La sinergia delle soluzioni individuate – crescita dimezzata della domanda, 100% di energia rinnovabile e riciclo – può consentire di abbattere le emissioni legate al ciclo di vita dei materiali. Meno 77, 84, 86%, rispettivamente, su plastica da combustibili fossili e bioplastiche da mais e canna da zucchero.
– se tutti i rifiuti plastici venissero inceneriti, nel 2050 le emissioni di gas effetto serra raggiungerebbero le 8 Gt, il 22% in più rispetto il dato base (6,5 Gt). Mentre se tutti i rifiuti di plastica venissero riciclati, le emissioni nel 2050 sarebbero di 4,9 Gt, il 25% in meno di quelle previste,
Criticità
Il tasso di riciclaggio (18%) è ancora decisamente scarso, rispetto ai volumi della produzione globale di plastiche (4,07 milioni di tonnellate nel 2015).
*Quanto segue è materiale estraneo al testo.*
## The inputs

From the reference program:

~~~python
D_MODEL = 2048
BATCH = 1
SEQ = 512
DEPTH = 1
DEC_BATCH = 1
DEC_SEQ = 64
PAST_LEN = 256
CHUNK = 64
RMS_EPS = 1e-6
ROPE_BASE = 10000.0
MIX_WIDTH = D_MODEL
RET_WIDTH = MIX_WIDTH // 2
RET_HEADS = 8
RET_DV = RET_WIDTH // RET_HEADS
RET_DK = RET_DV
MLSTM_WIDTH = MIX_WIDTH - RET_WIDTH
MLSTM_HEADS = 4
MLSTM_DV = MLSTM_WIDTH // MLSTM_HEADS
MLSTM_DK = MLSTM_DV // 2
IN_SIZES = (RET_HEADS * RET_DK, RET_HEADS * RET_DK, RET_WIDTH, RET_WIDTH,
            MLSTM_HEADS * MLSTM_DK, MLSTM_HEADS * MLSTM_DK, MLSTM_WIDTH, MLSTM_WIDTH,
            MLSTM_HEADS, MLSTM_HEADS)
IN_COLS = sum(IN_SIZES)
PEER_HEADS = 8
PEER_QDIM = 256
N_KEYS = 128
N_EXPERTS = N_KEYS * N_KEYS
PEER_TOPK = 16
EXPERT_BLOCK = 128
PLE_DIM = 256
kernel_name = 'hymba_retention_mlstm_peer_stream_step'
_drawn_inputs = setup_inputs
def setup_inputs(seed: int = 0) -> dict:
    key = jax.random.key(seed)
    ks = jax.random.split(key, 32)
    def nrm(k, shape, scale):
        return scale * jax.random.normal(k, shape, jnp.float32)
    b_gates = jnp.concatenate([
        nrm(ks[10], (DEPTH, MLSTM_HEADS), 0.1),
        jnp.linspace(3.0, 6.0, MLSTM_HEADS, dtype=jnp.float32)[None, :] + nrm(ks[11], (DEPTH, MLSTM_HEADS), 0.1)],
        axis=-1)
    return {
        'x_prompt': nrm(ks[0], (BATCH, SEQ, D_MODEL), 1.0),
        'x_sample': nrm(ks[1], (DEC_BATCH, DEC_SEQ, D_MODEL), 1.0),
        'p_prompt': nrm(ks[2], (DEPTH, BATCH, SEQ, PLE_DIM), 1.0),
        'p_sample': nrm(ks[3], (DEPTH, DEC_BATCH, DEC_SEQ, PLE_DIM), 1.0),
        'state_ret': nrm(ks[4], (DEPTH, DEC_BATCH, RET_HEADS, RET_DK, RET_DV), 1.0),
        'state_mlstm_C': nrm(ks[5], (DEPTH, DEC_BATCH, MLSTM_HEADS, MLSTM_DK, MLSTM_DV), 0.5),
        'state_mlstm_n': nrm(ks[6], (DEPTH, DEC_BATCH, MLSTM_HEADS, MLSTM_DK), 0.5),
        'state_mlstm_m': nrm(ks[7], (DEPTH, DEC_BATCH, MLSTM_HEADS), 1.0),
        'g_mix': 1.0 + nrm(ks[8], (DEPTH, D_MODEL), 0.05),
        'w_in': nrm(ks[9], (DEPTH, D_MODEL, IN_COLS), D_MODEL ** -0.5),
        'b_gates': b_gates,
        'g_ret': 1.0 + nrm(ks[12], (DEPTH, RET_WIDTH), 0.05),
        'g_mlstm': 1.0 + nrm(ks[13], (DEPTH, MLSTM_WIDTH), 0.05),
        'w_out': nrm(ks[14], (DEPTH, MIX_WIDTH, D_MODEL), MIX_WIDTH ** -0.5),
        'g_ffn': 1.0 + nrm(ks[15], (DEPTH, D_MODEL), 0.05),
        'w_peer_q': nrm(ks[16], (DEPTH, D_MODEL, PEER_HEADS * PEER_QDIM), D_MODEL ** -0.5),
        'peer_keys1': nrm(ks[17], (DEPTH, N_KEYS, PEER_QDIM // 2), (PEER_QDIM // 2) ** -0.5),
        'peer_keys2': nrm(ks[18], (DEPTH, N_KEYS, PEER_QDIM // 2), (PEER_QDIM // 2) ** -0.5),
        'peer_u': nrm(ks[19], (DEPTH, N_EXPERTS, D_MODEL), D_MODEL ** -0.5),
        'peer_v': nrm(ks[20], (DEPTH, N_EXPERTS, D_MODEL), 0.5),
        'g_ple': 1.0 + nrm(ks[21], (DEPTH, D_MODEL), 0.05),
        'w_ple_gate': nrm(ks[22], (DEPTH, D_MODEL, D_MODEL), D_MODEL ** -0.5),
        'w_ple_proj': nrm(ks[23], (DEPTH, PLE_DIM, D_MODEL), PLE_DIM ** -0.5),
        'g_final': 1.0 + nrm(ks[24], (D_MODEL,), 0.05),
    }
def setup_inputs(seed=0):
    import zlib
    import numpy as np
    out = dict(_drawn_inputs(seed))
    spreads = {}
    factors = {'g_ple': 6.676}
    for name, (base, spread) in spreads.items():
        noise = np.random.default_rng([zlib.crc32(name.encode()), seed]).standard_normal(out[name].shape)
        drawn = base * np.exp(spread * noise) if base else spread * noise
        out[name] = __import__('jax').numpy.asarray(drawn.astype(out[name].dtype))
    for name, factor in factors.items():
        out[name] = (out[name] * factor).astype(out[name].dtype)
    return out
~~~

E al di là degli grandi impegni ventilati su scala globale – come il ‘New Plastics Economy Global Commitment’ (NPEGC) – i polimeri vergini rimangono più vantaggiosi, per gli operatori, rispetto a quelli che derivano da riciclo.
Il basso costo della materia prima da combustibili fossili rimane perciò la prima causa della resistenza alla transizione ecologica. Ed è perciò che gli operatori della filiera (di produzione, trasformazione e utilizzo dei materiali) devono venire chiamati a coprire gli immani costi della plastica sull’ambiente, a tutt’oggi esternalizzati sulle collettività. Servono politiche fiscali efficaci, incentivi agli impianti di riciclaggio e all’innovazione tecnologica.
Il ricorso alle bioplastiche non vale di per sé a risolvere il problema dei rifiuti, poiché il loro compostaggio o incenerimento producono emissioni simili se non superiori a quelle emesse dalle plastiche da idrocarburi. Oltre a richiedere una raccolta differenziata più selettiva e apposite infrastrutture di compostaggio. La produzione di biopolimeri inoltre, al pari di quella dei ‘biocarburanti’, non può venire basata su materie prime agricole sottratte alla produzione alimentare. (3)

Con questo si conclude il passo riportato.